I’d like to train a convnet where each layer weights are divided by the maximum weight in that layer, at the start of every forward pass. So the range of the weights would always be [-1, 1].
I tried doing it like this:
class TestConv2d(nn.Conv2d):
def __init__(self, in_channels, out_channels, kernel_size=5, bias=False):
super(TestConv2d, self).__init__(in_channels, out_channels, kernel_size, bias=bias)
def forward(self, inputs):
return F.conv2d(inputs, self.weight / torch.max(torch.abs(self.weight)), self.bias)
class TestLinear(nn.Linear):
def __init__(self, in_features, out_features, bias=False):
super(TestLinear, self).__init__(in_features, out_features, bias=bias)
def forward(self, inputs):
return F.linear(inputs, self.weight / torch.max(torch.abs(self.weight)), self.bias)
class ConvNet(nn.Module):
def __init__(self):
super(ConvNet, self).__init__()
self.conv1 = TestConv2d(3, 32, 5)
self.pool = nn.MaxPool2d(2, 2)
self.conv2 = TestConv2d(32, 64, 5)
self.flatten = nn.Flatten(start_dim=1)
self.fc1 = TestLinear(64 * 5 * 5, 390)
self.fc2 = TestLinear(256, 10)
def forward(self, x):
x = self.pool(F.relu(self.conv1(x)))
x = self.pool(F.relu(self.conv2(x)))
x = self.flatten(x)
x = F.relu(self.fc1(x))
x = self.fc2(x)
return x
The rest of the code is a standard training loop, and it works as expected on CIFAR-10 without weights scaling.

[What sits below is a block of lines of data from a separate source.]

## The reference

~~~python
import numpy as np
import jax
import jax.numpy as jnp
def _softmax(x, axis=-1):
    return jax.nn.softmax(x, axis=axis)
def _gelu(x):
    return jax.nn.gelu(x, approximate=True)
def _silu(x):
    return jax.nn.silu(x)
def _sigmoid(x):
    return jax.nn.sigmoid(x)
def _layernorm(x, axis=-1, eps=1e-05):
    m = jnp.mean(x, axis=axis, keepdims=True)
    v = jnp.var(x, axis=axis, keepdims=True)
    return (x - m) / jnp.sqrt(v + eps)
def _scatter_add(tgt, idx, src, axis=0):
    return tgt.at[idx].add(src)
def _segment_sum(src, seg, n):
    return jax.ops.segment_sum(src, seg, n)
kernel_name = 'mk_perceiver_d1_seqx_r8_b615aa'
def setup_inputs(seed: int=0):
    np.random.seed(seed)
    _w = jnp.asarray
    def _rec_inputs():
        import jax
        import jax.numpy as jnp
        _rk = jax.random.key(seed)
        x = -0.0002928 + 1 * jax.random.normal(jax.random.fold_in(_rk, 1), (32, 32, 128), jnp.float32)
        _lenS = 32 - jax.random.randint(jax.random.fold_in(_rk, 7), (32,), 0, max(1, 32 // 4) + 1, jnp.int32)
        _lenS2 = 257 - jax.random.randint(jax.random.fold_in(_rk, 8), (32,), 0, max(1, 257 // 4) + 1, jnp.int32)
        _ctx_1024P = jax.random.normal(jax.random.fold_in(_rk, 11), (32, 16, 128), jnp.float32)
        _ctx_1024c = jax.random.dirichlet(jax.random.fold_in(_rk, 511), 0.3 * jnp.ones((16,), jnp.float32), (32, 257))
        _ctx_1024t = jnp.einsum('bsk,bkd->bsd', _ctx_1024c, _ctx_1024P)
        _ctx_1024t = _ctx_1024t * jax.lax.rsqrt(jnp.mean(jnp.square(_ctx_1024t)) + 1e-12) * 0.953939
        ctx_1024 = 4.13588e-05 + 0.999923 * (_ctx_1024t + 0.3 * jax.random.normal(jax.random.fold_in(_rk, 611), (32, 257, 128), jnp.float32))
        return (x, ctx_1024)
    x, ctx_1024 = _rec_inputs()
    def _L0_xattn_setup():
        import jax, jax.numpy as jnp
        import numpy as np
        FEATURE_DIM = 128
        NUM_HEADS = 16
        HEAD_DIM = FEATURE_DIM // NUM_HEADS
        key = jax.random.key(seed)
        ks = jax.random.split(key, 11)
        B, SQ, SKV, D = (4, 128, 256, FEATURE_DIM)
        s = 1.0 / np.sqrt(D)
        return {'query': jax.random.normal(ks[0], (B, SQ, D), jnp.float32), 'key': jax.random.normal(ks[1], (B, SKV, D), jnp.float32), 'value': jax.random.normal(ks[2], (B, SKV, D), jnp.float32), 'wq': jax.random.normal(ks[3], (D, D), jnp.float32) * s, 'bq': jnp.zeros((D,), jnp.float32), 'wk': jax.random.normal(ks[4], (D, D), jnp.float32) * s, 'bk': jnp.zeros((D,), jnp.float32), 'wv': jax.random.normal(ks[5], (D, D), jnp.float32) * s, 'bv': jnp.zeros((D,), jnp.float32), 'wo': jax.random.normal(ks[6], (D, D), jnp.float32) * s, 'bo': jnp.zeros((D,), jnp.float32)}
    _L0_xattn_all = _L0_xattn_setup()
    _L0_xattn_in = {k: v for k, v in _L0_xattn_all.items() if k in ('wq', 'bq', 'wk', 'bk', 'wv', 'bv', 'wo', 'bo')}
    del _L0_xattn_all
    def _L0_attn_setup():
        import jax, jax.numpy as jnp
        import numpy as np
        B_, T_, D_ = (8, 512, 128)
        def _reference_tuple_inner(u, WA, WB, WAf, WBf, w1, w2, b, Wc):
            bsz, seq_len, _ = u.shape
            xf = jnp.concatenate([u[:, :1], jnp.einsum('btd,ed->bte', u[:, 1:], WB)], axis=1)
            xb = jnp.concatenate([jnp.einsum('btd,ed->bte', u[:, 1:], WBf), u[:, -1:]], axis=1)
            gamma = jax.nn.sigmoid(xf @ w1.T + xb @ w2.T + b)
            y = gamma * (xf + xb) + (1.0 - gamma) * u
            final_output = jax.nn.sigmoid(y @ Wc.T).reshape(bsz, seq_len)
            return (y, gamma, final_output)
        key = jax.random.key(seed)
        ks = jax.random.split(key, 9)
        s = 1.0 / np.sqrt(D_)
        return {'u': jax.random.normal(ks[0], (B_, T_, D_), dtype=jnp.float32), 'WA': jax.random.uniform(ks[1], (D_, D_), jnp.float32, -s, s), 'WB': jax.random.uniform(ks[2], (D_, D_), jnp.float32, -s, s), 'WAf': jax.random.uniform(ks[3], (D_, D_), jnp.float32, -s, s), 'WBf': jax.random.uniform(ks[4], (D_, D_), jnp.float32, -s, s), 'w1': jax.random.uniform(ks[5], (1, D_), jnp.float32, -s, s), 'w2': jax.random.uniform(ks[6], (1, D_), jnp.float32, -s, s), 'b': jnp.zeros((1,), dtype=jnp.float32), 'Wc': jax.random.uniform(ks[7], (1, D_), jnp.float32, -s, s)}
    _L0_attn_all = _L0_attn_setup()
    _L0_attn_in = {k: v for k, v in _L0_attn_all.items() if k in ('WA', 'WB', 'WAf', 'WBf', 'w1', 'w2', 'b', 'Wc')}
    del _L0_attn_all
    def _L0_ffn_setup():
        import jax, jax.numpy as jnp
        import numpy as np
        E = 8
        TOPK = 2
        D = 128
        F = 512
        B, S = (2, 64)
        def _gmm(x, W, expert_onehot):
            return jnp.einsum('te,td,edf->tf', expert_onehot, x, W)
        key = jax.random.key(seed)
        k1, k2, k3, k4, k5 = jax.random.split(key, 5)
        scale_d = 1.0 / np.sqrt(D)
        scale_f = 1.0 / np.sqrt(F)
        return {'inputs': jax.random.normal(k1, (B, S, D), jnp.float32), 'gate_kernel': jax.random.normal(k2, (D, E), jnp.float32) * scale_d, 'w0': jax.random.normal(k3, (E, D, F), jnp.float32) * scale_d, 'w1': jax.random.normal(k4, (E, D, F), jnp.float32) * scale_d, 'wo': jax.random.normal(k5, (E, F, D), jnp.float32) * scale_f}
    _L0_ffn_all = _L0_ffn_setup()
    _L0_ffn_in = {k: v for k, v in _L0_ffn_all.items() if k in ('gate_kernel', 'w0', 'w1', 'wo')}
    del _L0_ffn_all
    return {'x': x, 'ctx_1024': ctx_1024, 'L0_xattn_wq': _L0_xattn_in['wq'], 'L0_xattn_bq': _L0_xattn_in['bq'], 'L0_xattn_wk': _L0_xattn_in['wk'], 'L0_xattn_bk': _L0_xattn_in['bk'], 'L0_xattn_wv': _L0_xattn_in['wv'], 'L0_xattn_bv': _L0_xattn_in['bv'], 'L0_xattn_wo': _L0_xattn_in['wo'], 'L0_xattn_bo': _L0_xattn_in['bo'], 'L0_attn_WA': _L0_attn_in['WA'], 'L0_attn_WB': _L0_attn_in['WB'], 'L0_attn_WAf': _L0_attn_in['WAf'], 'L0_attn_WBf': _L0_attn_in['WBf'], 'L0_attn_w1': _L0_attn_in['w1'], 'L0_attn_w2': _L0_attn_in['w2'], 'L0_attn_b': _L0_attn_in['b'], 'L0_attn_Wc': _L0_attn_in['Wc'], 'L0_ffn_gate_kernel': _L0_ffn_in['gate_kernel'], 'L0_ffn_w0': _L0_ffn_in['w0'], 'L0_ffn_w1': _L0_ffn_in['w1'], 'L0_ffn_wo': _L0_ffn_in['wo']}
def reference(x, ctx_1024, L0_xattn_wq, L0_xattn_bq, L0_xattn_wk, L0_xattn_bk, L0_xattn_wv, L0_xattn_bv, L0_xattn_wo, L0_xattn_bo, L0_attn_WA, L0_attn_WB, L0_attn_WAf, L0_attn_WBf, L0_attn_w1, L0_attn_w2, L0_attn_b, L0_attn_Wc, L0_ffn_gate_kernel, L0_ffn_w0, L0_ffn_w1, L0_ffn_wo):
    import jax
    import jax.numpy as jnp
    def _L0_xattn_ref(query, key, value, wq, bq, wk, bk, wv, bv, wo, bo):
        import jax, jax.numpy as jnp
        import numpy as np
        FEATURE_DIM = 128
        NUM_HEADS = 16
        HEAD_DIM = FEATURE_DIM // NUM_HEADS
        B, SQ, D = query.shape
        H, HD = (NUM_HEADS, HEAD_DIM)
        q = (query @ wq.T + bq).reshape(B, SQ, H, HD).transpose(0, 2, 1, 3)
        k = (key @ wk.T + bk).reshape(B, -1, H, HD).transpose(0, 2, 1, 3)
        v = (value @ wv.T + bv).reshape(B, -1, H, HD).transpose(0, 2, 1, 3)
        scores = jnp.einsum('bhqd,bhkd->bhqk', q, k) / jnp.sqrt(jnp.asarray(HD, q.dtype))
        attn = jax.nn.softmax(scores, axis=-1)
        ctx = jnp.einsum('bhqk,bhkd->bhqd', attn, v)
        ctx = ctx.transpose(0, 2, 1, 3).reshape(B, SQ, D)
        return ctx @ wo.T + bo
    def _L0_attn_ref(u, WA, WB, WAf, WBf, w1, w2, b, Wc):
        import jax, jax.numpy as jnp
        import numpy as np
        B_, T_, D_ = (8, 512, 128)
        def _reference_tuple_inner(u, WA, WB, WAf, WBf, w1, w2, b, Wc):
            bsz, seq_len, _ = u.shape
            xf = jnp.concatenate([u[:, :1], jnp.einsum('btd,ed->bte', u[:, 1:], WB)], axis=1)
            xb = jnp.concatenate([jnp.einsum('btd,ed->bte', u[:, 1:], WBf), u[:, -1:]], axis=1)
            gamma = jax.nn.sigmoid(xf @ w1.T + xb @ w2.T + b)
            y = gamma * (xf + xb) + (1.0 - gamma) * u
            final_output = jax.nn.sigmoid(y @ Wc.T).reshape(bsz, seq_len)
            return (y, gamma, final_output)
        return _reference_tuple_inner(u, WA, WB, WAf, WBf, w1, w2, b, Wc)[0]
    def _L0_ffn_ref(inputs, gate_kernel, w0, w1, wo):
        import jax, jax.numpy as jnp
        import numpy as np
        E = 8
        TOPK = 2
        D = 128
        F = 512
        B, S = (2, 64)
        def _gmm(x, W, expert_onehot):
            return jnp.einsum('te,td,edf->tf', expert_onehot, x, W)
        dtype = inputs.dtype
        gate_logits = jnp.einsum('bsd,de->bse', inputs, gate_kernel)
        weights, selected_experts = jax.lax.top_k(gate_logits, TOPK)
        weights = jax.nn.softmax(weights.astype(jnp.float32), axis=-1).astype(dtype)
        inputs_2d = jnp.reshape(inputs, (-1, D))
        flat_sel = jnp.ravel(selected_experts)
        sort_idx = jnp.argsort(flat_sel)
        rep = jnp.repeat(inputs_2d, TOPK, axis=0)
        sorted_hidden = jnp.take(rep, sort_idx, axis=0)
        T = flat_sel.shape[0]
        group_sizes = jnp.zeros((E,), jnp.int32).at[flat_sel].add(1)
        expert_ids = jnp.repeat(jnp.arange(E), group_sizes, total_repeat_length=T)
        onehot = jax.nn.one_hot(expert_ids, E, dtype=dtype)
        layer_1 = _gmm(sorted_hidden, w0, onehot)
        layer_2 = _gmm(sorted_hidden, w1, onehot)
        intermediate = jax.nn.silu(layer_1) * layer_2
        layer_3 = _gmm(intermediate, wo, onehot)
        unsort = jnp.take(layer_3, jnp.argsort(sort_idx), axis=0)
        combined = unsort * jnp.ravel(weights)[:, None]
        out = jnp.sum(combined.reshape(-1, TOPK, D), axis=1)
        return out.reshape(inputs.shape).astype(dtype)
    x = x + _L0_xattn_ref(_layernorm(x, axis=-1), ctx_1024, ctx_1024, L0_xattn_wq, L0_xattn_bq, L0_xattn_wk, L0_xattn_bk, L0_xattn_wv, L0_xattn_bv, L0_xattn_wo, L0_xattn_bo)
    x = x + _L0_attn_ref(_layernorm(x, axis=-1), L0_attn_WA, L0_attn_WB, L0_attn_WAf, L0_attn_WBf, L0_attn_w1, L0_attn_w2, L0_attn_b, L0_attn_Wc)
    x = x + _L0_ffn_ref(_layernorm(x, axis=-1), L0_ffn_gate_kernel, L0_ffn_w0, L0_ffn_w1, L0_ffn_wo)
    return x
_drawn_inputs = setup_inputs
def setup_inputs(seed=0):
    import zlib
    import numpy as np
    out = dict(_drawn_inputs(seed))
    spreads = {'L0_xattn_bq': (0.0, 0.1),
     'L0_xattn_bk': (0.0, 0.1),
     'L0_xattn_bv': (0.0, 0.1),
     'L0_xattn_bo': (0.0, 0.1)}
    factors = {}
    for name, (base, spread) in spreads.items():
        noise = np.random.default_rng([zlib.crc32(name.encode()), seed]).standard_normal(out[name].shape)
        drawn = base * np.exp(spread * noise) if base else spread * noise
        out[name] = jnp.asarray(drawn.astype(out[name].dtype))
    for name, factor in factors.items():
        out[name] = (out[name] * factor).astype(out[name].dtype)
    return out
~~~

With weight scaling, however, there is some weird behavior. I tried training it with SGD and AdamW, and AdamW works much better. I had to reduce the initial learning rate significantly (compared to no scaling scanario), especially with SGD. However, I’m still not able to reach the same accuracy as without weight scaling (~2% drop with AdamW, ~10% drop with SGD).
Questions:
- What is happening to the weight gradients when I’m modifying weights like this?
- What would be a correct way to implement weight scaling?
- Why is AdamW works so much better than SGD in this case?